Importantly, the textual models for Asi, Mansur, and Fayruz’s new work remained distinctively Lebanese. Despite the multilingual character of the Lebanese population of the time, lyrics were in Arabic and sentiments were drawn from historic poetic models, local sensibilities, and local humor and stories. Many texts were susceptible to double meanings, an ever-popular artistic device in the Arabic language. Moving beyond the songs of their earliest collaborations, the group undertook the creation of musical plays (many of which eventually became films), usually on familiar themes from village life and Lebanese history, and these became the core of the group’s life work. The musical plays on these local themes (such as Jisr al-Qamar [Bridge of the Moon] and al-Urs fi’l-Qarya [Wedding in the Village]) gained immediate popularity with recent immigrants from their villages to Beirut on the one hand, and with a Lebanese population engaged with nation-building in the years following independence from the French (1946) on the other. The places of these plays and songs in Lebanese popular culture remained strong until the civil war of the mid-1970s. Arguably, they remain cultural monuments today.

An important stage for their work was the Ba’albek Festival, an international celebration of arts and culture held at a historic archaeological site in the Bekáa Valley.

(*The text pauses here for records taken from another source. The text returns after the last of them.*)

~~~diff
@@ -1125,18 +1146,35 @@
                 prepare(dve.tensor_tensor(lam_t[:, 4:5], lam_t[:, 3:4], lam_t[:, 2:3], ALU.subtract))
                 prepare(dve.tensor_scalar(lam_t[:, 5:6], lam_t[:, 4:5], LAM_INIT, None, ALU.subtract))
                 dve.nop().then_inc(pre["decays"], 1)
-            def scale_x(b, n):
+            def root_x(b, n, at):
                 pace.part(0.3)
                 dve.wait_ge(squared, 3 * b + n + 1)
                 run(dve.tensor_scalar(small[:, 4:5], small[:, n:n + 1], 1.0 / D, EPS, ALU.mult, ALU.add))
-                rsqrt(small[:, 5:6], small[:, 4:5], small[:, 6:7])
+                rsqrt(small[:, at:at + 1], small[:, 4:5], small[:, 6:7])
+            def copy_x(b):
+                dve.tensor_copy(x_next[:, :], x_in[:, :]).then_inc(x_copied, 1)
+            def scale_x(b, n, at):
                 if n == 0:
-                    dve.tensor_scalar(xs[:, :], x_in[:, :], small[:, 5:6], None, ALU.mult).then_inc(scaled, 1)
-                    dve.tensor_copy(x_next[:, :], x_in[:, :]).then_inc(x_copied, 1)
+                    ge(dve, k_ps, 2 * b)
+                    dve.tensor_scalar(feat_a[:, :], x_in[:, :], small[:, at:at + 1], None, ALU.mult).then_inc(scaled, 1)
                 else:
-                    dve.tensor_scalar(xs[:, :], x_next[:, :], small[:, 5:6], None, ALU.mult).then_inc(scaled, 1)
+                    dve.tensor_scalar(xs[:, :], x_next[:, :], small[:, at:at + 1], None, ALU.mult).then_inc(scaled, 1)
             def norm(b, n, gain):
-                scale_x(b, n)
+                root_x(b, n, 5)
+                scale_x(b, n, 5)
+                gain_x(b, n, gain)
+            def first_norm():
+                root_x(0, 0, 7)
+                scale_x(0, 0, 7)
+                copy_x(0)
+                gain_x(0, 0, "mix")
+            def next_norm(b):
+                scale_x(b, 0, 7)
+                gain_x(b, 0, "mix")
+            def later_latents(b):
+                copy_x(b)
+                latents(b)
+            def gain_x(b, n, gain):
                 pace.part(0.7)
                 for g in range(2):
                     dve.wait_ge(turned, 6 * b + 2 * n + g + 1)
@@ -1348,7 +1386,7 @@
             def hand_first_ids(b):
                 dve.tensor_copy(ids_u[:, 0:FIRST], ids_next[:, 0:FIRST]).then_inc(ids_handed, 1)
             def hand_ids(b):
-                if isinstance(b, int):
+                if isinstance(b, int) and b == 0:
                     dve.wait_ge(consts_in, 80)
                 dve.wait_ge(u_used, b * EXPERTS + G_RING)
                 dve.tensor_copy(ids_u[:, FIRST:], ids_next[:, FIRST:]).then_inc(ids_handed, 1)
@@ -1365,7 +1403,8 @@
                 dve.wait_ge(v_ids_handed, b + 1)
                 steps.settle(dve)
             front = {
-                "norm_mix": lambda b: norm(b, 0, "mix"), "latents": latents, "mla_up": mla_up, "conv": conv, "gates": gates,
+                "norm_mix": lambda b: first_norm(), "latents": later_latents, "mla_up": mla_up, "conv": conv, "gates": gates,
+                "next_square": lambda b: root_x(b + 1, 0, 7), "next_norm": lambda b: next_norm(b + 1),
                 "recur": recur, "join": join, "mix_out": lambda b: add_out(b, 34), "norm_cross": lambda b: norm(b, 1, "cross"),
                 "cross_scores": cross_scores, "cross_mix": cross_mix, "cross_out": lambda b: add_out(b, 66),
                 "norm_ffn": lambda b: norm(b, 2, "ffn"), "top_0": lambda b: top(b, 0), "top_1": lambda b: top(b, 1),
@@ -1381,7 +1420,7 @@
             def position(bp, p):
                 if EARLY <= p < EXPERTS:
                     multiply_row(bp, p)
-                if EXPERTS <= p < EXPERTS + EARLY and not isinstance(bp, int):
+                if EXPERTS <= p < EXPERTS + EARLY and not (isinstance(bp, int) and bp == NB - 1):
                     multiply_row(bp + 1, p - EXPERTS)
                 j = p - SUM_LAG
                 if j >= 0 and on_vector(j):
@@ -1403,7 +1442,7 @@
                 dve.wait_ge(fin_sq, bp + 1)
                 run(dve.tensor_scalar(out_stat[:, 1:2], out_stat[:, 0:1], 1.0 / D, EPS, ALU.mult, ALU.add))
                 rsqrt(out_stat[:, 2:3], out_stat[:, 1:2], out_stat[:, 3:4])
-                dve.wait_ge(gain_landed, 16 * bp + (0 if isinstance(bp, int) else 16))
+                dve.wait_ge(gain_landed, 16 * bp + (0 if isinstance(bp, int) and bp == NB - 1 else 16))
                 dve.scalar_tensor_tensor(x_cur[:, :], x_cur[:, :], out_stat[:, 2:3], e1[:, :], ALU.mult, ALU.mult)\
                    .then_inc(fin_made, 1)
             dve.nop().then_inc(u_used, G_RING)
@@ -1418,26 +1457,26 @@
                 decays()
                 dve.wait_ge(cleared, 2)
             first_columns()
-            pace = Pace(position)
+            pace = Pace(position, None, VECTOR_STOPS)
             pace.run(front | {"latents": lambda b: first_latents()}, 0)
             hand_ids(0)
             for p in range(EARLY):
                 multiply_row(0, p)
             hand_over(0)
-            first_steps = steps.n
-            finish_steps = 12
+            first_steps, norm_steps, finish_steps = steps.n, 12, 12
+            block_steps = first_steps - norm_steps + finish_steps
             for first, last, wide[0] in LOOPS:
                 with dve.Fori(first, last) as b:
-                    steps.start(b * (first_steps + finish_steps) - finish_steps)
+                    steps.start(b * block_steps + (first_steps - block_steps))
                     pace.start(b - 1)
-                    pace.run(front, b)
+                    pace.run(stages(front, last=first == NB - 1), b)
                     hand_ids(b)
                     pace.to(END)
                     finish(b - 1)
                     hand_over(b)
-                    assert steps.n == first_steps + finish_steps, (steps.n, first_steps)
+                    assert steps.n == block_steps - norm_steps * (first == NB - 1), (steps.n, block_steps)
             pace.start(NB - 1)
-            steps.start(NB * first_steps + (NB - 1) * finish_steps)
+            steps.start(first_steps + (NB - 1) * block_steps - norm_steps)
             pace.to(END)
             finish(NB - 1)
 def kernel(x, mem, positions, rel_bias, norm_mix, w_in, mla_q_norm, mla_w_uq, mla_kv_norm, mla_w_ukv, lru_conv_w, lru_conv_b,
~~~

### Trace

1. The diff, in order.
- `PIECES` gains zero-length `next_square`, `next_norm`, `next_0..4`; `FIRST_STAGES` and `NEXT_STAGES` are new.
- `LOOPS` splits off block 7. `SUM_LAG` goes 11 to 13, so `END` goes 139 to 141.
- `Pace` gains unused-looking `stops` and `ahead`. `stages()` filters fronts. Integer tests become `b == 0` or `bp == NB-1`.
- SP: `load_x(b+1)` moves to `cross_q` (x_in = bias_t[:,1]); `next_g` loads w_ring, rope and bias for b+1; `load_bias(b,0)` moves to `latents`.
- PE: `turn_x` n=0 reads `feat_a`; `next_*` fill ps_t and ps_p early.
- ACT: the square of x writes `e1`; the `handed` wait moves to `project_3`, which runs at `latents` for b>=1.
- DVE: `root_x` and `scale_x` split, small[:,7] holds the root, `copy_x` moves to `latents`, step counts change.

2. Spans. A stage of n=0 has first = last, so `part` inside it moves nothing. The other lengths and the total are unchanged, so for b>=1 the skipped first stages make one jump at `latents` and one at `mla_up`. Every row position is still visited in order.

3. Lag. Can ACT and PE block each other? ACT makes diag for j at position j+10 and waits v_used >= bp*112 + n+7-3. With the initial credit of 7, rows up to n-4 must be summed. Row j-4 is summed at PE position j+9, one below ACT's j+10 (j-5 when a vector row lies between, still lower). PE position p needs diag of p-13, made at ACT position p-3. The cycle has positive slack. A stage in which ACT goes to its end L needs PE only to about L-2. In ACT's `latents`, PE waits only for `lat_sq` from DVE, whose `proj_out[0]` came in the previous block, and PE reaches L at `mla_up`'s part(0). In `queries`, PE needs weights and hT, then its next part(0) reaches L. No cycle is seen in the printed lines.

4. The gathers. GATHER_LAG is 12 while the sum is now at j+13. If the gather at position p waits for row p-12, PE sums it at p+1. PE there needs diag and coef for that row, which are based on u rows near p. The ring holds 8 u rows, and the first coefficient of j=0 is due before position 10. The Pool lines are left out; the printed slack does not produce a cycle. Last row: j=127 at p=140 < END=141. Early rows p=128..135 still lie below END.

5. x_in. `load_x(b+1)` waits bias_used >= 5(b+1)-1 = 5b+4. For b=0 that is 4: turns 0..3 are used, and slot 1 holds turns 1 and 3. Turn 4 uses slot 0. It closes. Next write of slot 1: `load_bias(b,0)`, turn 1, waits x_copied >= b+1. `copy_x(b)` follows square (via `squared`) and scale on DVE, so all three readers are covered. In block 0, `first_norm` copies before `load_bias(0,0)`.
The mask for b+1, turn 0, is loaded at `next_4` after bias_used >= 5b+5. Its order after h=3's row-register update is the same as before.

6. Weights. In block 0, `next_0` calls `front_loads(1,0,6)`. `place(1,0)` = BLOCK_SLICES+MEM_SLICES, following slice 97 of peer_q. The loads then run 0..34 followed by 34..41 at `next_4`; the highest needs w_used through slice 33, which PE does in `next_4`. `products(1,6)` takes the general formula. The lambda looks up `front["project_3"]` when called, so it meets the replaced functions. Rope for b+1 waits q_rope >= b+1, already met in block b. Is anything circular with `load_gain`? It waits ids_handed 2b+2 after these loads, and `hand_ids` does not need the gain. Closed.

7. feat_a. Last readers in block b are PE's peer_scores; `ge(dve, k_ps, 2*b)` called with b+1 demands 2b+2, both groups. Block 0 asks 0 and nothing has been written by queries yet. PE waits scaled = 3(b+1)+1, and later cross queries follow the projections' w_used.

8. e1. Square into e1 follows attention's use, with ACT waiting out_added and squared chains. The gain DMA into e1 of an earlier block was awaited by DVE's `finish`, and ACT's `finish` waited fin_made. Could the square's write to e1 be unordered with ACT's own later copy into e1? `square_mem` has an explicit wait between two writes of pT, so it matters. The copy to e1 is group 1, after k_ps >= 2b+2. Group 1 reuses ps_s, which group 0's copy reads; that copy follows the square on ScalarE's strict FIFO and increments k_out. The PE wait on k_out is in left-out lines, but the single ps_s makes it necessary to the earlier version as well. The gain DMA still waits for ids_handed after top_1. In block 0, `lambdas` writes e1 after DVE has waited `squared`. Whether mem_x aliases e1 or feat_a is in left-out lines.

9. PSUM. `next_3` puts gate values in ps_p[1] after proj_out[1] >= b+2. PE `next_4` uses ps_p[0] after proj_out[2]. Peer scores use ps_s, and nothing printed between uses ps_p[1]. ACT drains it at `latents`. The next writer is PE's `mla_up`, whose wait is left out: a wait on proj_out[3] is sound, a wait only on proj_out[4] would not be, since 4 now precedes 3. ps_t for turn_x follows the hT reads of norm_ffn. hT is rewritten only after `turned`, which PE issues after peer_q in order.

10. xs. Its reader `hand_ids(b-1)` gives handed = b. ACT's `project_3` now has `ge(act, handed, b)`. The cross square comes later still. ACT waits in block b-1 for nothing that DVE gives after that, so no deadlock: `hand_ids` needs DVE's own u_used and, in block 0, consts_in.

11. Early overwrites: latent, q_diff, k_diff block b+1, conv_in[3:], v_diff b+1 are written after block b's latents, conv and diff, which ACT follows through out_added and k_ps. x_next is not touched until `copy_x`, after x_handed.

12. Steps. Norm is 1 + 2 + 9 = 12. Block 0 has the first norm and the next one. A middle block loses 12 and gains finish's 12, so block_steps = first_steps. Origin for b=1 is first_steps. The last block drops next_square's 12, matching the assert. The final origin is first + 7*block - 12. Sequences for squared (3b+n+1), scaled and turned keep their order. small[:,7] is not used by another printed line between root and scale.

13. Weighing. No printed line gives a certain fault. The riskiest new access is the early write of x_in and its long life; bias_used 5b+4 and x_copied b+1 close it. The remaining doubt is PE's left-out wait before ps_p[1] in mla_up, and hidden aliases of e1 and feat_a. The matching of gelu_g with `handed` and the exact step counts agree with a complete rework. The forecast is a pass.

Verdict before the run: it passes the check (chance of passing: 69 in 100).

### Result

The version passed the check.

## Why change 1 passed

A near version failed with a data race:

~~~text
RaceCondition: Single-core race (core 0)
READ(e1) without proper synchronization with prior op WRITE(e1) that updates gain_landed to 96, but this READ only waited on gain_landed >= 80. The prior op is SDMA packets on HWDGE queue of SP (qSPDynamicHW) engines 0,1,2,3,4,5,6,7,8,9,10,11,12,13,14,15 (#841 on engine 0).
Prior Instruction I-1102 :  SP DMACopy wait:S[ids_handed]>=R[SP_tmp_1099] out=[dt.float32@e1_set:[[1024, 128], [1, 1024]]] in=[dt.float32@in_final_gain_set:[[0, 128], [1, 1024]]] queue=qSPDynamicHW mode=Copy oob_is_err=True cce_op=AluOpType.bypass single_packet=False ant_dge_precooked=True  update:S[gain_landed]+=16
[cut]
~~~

The Rahbani brothers had supported the establishment of a folk festival there for a number of years. Fayruz’s first solo concert occurred at the second of what became an annual festival in 1957, and afterward her appearances in concerts and musical plays became regular events. Fayruz and the Rahbanis produced most of their collaborative songs and plays together during the 1960s and it was at this time that Fayruz became an international star.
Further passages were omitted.